Day 16-20: Making meaning
Making meaning as a couple is such a fun thing to do – it’s all about brining purpose and significance to your activities, conversations and more – it’s kind of like the glue that sticks you together! Day 16-20 in the 30 day relationship challenge helps bring more meaning to your life.
Day 16: Create a scrapbook or photo album of your shared memories.
Day 17: Decide on a new daily ritual that would have meaning for you both. For example, we have a cup of tea together after dinner and talk. We have also had nachos virtually every Friday night since we moved in together over 10 years ago. That’s a LOT of corn chips!
(Here’s rituals of connection ideas for couples).
Day 18: Plan how you can bring more traditions into your life. This is often easiest to do around key events like birthdays, Thanksgiving or Christmas.
Day 19: Check out this list of hobbies for couples and incorporate a new couples hobby into your life.
Day 20: Have a relationship meeting and make this a new weekly occurrence.
Day 21-25: Finding purpose
Having a sense of purpose enables you to see yourself within the bigger picture, which can also help add to create a more meaningful life. When we talk about purpose, we often think beyond ourselves to what we contribute – like a me to we idea. However purpose doesn’t always mean changing the world in highly visible, lobal ways. Your purpose can be as localized as being a loving and supportive partner.
Day 21: Write your obituary. Discuss what ideas come out that help show your purpose OR Talk about what an ordinary but perfect day would look like. How does this help show your purpose?
Day 22: Delve into your dharma. The idea of dharma is that we have a gift that we bring to the world that is unique to us. Talk about what you think your dharma is and how it might be better expressed.
Day 23: Write a joint mission statement that reflects your shared life purpose.
Day 24: Identify a shared cause or issue that aligns with your life purpose and find a way to get involved.
Day 25: Plan a couple’s weekend where you go deep into planning how you can fulfil your purpose and how you can support each other in this endeavor.
Day 26-30: Accomplishments
Shared goals in relationships are key to achieving many of the aspects discussed in this challenge.

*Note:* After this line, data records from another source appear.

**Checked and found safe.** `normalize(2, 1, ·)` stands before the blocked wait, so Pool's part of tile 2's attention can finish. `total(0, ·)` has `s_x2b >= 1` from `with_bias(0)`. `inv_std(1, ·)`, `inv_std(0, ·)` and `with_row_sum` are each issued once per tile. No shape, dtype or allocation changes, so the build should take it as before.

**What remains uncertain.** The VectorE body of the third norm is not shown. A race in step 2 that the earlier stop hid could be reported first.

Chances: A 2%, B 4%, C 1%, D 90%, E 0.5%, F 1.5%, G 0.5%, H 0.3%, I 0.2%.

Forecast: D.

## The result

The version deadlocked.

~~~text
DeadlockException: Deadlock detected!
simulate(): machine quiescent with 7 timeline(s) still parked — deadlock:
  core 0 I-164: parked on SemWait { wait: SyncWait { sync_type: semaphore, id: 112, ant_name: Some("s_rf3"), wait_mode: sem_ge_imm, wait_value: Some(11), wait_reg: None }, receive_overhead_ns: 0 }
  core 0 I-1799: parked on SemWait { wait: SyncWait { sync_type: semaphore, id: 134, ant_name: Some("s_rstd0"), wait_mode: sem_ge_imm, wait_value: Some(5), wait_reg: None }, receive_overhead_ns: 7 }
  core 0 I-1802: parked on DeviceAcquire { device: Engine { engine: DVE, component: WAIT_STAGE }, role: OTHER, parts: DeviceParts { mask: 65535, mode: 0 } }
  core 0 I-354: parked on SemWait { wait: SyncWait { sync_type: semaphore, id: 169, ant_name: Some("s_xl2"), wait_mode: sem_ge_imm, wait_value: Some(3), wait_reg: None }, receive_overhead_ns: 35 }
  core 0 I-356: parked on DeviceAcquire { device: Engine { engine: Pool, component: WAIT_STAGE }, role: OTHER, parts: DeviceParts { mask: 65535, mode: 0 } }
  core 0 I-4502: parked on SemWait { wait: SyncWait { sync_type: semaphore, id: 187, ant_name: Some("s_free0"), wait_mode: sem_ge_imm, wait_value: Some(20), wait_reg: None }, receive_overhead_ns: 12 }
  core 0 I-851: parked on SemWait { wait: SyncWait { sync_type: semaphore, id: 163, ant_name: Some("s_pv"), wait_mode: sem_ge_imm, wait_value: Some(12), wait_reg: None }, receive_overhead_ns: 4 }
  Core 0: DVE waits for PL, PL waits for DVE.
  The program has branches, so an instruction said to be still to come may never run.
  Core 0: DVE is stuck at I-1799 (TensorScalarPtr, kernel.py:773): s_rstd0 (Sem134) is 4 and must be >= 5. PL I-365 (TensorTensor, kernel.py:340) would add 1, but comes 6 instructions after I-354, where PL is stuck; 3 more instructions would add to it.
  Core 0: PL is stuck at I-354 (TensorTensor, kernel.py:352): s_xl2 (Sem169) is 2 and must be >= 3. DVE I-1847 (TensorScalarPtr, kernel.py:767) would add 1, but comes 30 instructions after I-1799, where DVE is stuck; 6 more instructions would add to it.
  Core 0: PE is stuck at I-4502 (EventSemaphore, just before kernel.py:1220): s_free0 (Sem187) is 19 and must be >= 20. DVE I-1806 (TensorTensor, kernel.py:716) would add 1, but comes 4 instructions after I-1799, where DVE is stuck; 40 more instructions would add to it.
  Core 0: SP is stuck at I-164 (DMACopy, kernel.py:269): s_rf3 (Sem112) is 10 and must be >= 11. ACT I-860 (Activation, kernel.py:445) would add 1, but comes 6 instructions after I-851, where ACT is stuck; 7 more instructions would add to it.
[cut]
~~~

For example, you use your strengths when you are working towards your goals. Goals also help you achieve your purpose. The last few days of this challenge are about achieving your goals.
Day 26: Create a shared bucket list and start working toward those goals together.

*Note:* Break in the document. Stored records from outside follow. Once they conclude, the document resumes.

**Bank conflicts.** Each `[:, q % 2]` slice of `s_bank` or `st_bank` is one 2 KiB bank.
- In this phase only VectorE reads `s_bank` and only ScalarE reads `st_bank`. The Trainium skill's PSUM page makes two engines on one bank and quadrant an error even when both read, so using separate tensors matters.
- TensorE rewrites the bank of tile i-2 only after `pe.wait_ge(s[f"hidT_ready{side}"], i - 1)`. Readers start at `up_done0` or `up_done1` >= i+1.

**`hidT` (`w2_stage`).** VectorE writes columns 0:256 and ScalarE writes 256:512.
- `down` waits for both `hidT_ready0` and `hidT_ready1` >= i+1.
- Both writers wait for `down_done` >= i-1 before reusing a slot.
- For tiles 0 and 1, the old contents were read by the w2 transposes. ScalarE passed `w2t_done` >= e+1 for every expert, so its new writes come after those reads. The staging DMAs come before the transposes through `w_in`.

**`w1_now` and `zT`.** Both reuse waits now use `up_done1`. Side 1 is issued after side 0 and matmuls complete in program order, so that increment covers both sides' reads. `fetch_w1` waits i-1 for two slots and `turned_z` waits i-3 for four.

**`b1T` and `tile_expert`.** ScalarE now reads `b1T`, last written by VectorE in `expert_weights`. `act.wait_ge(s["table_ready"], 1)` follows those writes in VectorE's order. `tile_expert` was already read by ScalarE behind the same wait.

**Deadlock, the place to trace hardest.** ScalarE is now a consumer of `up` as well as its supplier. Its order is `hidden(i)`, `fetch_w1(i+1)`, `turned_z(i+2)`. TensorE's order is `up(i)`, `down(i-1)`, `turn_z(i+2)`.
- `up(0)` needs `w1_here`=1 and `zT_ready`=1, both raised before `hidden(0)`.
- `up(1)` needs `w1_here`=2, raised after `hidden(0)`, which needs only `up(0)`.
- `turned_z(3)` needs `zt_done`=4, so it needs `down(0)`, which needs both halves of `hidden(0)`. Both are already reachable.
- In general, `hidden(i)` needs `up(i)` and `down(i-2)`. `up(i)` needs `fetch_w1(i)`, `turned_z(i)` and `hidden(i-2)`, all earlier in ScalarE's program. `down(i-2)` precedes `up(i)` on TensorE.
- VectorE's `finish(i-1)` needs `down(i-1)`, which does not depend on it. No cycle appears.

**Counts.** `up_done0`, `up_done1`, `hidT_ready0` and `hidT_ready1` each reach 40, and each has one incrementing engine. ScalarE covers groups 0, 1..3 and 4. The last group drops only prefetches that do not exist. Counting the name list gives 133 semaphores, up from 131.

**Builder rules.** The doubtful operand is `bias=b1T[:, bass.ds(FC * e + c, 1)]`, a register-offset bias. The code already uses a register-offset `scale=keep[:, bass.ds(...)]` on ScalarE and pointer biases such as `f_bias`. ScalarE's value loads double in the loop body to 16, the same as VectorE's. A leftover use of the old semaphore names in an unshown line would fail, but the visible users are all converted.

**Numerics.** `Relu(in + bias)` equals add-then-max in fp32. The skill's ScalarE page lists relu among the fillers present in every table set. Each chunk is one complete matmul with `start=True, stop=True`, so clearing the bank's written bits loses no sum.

Day 27: Identify a goal that is important to both of you and create a plan to achieve it.
Day 28: Take 7 minutes to make progress on one of your goals.
Day 29: Sign up for a class or workshop that will help you achieve a shared goal
Day 30: Decide how you will celebrate the milestones along the way to achieving your goals
Bonus 30 day marriage challenge category: Sleep, nutrition, and exercise
Seligman revised his original PERMA model to add a couple of other dimensions, one being optimism and the other being sleep, nutrition and exercise.
Feeling good physically directly connects to feeling good mentally. So if you feel up to it, consider extending your 30 day marriage challenge by and extra 5 days and including these activities.
Day 31: Go for a walk or hike in nature together
Day 32: Take a cooking class that has a focus on whole foods
Day 33: Create a bedtime routine
Day 34: Hold each other accountable to going to bed at a certain time
Day 35: Plan an active date
This 30 day marriage challenge is designed to uplevel your relationship.
Through doing it, you’ll experience more positive emotions, feel more engaged with your life and each other, feel aligned about your life choices, have more meaning and purpose and also be ticking off some goals.
And if you’ve taken on the bonus section, you’ll be feeling more rested, healthy and energized too.